Member of the Ghana Parliament for Mid-Volta
- In office 1969–1972
- President: Kofi Abrefa Busia

Personal details
- Born: 18 September 1924 Mid-Volta, Eastern Region, Gold Coast
- Died: 9 February 2008
- Children: 19
- Parent(s): Joseph Kwaku Osei and Madam Christiana Antwiwaa Darkwah
- Alma mater: Achimota School, Fourah Bay College, Durham University

= Isaac Emmanuel Osei-Bonsu =

Ghanaian politician (born 1924)

Isaac Emmil Osei-Bonsu (born 18 September 1924) was a Ghanaian politician who was a member of the first parliament of the second republic of Ghana. He represented Mid-Volta constituency under the membership of the Progress Party (PP).
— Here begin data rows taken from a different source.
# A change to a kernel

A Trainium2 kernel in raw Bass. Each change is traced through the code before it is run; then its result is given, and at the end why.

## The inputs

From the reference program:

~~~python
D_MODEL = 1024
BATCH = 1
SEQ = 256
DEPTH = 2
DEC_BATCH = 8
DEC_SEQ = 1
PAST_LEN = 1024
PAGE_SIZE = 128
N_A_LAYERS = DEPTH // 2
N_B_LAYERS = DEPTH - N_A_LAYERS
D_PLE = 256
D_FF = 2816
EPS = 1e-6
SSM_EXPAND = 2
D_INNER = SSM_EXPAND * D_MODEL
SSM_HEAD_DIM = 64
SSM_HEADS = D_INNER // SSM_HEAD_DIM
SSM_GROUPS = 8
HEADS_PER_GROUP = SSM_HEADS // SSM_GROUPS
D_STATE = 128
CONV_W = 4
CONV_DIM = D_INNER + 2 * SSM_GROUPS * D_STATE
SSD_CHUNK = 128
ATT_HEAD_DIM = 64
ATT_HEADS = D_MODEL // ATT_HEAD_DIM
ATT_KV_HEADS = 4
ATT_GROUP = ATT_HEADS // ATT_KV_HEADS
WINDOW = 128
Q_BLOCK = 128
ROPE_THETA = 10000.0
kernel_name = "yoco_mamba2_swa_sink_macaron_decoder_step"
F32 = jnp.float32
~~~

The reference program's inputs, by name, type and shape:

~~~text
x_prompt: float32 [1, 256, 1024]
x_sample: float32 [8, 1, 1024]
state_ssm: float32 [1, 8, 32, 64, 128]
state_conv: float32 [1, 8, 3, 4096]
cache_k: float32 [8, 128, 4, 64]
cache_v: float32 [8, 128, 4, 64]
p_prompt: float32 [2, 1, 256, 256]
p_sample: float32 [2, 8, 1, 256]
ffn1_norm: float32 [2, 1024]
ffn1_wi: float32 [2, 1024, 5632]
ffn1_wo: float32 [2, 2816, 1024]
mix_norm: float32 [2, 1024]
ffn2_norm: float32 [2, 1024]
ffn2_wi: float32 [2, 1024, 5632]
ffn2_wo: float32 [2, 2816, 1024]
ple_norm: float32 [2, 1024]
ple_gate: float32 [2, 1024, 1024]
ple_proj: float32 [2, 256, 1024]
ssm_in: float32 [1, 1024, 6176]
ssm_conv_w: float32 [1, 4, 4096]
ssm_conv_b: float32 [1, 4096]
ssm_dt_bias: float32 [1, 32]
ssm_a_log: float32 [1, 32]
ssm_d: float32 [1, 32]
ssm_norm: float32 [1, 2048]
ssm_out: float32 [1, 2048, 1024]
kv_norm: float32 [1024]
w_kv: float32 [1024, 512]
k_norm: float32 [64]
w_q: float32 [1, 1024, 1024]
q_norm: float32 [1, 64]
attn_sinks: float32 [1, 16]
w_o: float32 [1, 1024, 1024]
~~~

== Early life and education ==
Osei-Bonsu was born on 29 August 1924 in the Eastern region of Ghana. He attended Achimota School formerly Prince of Wales College and School, Achimota, later Achimota College, now nicknamed Motown where he obtained his Teachers' Training Certificate. He then proceeded to Fourah Bay College, Mount Aureol, Freetown, Sierra Leone where he obtained his certificate in General Arts Preliminary Studies. He then moved to England to advance his education at Durham University, Durham, United Kingdom where he obtained his Bachelor of Laws degree in law. He was a company director and lawyer before going into politics and becoming a member of parliament.

== Politics ==
Osei-Bonsu began his political career in 1969 when he became the parliamentary candidate for the Progress Party (PP) to represent Mid-Volta constituency prior to the commencement of the 1969 Ghanaian parliamentary election. He assumed office as a member of the first parliament of the second republic of Ghana on 1 October 1969 after being pronounced winner at the 1969 Ghanaian parliamentary election. His tenure ended on 13 January 1972.

== Personal life ==
Osei-Bonsu was an Anglican.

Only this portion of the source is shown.